6. high-throughput STR sequence core repeat number detection method according to claim 1, it is characterized in that, pair of primers described in steps A lays respectively at the upstream and downstream of STR sequence nucleus, surveyed area is limited near STR nucleus to the round that reduces reaction and detect.

7. high-throughput STR sequence core repeat number detection method according to claim 1, is characterized in that, the fluorescent mark of modifying on the downstream primer described in steps A is positioned near base downstream primer 5 ' end.

8. high-throughput STR sequence core repeat number detection method according to claim 1, is characterized in that, the nucleotide monomer described in step B is combined as one or more in conventional deoxyribonucleoside triphosphate.

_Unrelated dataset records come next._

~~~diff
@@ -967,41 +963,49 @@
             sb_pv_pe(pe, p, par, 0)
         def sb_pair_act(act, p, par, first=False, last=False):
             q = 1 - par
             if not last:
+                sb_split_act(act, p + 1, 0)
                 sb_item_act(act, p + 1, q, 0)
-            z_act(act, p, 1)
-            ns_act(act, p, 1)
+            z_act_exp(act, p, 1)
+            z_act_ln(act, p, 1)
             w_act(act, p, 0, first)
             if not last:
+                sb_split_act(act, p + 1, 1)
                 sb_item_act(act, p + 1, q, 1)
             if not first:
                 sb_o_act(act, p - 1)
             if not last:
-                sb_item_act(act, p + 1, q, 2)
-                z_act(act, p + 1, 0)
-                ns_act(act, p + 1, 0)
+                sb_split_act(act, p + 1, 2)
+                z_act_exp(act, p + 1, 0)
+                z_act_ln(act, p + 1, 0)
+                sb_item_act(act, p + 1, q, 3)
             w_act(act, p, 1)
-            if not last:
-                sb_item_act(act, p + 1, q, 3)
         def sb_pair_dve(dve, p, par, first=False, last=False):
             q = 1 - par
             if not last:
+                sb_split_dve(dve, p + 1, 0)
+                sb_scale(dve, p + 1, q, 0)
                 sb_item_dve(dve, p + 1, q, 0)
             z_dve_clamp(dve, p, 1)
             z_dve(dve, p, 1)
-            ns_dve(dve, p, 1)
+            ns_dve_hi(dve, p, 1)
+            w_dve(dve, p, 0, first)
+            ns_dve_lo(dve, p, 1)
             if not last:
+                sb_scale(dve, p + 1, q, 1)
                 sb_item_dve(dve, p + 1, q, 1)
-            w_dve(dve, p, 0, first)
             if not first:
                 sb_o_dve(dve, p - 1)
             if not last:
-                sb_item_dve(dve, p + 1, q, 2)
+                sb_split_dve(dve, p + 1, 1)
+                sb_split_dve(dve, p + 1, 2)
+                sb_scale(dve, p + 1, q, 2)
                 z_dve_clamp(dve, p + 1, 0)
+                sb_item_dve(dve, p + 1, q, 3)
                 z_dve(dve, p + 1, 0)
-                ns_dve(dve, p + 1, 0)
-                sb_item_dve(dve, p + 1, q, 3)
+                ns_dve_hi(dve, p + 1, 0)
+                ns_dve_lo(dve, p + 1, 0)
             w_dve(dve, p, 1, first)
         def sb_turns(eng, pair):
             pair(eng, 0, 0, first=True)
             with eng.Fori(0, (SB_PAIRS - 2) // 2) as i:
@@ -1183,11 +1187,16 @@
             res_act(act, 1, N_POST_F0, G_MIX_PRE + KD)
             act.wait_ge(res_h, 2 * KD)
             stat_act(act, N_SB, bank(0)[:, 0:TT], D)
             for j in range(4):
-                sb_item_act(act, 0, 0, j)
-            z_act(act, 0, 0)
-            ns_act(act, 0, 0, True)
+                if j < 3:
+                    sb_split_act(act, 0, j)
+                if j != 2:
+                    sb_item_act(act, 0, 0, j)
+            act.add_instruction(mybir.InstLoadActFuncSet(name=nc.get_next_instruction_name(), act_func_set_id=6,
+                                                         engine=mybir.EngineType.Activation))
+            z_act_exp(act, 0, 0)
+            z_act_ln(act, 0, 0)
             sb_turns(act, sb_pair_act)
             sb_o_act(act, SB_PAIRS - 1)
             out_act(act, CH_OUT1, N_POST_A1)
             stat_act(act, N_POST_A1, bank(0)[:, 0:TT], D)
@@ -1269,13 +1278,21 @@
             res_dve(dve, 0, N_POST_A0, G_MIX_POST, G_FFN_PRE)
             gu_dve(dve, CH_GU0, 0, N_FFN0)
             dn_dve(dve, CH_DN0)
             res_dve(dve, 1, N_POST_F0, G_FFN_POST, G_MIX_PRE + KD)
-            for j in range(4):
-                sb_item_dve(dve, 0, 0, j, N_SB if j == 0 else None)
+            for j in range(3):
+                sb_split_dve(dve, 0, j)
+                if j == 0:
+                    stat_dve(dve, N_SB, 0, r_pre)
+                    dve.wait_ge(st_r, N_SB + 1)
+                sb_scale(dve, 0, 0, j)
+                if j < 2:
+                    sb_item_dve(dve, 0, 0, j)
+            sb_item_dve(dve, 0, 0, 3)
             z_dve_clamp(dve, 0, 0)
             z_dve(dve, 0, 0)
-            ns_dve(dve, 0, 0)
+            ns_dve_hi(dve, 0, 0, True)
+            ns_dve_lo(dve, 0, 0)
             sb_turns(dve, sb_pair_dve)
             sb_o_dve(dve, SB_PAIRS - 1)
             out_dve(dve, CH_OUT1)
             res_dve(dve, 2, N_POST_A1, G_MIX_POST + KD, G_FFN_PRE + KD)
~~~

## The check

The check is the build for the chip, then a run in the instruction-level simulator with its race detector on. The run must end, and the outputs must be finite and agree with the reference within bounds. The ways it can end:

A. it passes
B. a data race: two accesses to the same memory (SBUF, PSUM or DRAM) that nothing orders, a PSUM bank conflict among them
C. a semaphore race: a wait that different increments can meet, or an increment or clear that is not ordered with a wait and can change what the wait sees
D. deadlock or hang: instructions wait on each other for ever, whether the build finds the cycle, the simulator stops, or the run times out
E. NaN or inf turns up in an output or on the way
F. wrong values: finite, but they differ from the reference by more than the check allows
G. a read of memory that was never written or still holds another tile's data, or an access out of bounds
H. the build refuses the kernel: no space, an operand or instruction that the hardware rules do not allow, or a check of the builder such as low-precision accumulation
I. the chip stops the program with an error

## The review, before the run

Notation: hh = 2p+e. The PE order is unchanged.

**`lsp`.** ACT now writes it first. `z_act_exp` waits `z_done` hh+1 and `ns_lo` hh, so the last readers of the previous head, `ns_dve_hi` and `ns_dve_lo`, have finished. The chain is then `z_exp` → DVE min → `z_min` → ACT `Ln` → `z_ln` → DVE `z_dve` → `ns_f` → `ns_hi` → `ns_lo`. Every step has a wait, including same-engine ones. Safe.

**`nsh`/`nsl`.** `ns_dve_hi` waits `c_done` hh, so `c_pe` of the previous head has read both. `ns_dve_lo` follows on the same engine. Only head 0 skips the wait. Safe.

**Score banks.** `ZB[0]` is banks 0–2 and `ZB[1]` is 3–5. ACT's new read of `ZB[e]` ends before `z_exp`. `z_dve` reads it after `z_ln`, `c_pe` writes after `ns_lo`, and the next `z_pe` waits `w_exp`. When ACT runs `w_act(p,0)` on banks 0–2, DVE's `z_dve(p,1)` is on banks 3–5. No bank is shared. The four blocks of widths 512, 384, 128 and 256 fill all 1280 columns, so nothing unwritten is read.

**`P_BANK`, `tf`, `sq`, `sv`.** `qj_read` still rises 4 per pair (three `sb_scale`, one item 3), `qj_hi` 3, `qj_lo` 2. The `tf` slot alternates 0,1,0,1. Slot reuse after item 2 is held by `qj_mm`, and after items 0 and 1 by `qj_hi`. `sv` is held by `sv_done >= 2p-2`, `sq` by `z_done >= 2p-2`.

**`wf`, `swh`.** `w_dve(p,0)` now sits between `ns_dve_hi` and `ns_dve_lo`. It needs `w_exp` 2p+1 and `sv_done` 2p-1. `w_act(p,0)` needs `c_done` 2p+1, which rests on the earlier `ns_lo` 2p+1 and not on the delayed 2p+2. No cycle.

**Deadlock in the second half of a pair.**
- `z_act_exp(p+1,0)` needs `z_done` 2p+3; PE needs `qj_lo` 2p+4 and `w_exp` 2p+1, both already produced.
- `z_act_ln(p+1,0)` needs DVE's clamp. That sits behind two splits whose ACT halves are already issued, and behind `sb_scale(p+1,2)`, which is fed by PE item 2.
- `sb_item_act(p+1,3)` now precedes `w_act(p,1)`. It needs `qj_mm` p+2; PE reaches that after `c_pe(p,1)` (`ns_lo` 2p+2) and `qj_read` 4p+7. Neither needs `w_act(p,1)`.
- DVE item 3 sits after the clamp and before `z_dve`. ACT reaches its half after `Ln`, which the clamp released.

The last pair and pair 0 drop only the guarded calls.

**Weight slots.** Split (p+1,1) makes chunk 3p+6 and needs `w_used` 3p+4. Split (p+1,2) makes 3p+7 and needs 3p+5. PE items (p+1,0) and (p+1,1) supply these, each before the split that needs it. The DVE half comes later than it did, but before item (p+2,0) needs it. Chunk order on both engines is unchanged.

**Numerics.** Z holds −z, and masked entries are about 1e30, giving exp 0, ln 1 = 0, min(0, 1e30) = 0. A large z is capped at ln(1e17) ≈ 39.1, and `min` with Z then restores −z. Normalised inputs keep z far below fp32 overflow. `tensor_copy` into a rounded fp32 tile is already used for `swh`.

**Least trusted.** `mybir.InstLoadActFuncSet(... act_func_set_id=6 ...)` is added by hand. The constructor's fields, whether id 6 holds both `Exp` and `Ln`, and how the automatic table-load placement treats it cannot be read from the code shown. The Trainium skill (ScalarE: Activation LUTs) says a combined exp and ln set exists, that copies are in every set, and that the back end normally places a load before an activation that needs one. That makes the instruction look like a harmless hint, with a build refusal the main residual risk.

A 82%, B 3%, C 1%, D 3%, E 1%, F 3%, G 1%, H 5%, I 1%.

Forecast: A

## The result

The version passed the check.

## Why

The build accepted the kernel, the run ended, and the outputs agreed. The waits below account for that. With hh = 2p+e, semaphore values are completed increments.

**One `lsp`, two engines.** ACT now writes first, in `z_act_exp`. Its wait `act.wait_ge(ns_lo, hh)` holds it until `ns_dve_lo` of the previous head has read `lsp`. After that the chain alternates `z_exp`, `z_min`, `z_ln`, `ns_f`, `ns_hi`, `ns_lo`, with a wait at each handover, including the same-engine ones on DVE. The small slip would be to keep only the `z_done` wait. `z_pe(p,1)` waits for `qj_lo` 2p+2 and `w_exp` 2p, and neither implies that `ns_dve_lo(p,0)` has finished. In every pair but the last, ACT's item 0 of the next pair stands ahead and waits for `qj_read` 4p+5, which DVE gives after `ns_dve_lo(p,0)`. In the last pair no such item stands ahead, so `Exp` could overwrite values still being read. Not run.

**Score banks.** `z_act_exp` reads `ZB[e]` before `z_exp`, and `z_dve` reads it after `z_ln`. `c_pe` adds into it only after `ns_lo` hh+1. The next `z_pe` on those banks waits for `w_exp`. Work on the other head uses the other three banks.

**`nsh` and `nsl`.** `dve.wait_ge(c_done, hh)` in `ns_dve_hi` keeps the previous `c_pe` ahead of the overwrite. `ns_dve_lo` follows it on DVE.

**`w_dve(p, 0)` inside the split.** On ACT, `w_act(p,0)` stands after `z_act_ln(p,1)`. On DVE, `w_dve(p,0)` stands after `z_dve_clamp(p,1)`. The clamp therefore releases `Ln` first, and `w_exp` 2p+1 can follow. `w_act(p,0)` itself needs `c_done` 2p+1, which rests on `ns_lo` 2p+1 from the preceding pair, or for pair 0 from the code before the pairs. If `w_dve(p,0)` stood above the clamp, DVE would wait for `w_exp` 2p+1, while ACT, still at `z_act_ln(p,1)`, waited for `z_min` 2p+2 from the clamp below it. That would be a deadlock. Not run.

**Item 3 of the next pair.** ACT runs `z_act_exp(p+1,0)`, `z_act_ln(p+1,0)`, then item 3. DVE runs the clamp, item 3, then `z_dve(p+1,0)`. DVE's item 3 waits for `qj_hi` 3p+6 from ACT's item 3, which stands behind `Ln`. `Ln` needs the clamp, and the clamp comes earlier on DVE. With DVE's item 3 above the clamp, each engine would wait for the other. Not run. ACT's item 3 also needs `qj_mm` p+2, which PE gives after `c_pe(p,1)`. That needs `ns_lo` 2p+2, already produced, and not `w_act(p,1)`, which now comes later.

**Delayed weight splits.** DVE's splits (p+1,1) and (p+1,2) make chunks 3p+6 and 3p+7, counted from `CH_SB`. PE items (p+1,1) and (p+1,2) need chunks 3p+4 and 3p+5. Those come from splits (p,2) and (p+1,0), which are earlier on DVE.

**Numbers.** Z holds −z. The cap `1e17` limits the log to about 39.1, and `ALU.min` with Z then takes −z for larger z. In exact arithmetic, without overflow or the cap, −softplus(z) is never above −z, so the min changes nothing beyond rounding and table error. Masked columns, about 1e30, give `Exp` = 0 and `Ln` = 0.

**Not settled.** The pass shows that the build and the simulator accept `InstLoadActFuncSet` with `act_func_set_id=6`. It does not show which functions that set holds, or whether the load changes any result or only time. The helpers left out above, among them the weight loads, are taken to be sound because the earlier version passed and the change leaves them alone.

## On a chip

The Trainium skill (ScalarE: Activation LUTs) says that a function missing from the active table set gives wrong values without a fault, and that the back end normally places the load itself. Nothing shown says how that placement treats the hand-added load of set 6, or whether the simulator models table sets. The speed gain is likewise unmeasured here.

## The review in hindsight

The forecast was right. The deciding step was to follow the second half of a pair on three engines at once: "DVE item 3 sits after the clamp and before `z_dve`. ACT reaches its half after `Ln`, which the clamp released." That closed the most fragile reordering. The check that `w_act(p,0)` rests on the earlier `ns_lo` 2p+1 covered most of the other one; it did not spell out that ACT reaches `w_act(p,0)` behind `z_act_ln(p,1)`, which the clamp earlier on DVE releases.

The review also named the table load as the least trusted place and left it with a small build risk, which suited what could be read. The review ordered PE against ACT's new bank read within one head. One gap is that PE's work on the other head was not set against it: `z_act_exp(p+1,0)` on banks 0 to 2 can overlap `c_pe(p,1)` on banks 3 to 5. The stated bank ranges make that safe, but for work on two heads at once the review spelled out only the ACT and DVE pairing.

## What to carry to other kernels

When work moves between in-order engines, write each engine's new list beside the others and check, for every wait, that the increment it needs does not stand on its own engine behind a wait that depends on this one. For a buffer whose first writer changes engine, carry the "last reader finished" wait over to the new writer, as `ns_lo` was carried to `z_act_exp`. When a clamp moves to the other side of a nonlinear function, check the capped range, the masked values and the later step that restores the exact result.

9. a high-throughput STR sequence core repeat number detection method, is characterized in that, comprises the following steps:

(1) specific amplification of sample locus STR sequence

Choose the STR sequence of respective numbers, as detected object; By multiple PCR technique, above-mentioned STR sequence is increased out from the corresponding gene seat of human DNA sample;

Chosen after STR sequence to be checked, the detection of packets scheme that nucleotide monomer combination while designing polymerization according to the sequence information of core repeating unit in STR sequence and the many groups of design STR sequence detect simultaneously, designs every kind of corresponding upstream and downstream of STR sequence simultaneously and detects primer synthetic;

(2) detect the fixing and library preparation of STR sequence on substrate

Detect and in on-chip each reaction site, only have the same STR of unique sample single stranded sequence copy;

Above-mentioned STR single stranded sequence copy can be directly fixed on the surface of solid phase carriers of substrate, or indirectly first single stranded sequence copy is fixed on to vectorial surface by micro-vehicle, then vehicle is fixed on to the surface of detecting substrate;

(3) test experience of STR sequence core repeat number

Before detection reaction is carried out, read sample information and locus information under the STR sequence in each reaction site on chip;

Add mixed upstream and downstream to detect primer and hybridize, hybridized rear cleaning and detected fluorescence;

Constantly repeat to add the operation of nucleotide monomer polymerization mix, and after each polymerization is complete, clean and detect fluorescence, until the fluorescence of all reaction site is reduced to the following rear detection of end of lower threshold on whole Zhang Fanying substrate;

(4) fluorescent signal analysis

Fluorescence signal intensity according to each reaction site in detection chip under different rounds, finds fluorescence signal intensity that the reaction runs of decay occurs, and derives the core repeat number of STR sequence on this site according to this round and nucleotide monomer array mode;

Fluorescent signal rate of fall-off is analyzed, and whether the STR sequence that judges this site is heterozygosis and decays and obtain the core repeat number of another equipotential STR sequence according to second-order fluorescence;

Finally, by the detected result in magnanimity site in detection chip is carried out to statistical analysis, obtain core repeat number and the ratio that isozygotys thereof of every STR sequence of each sample.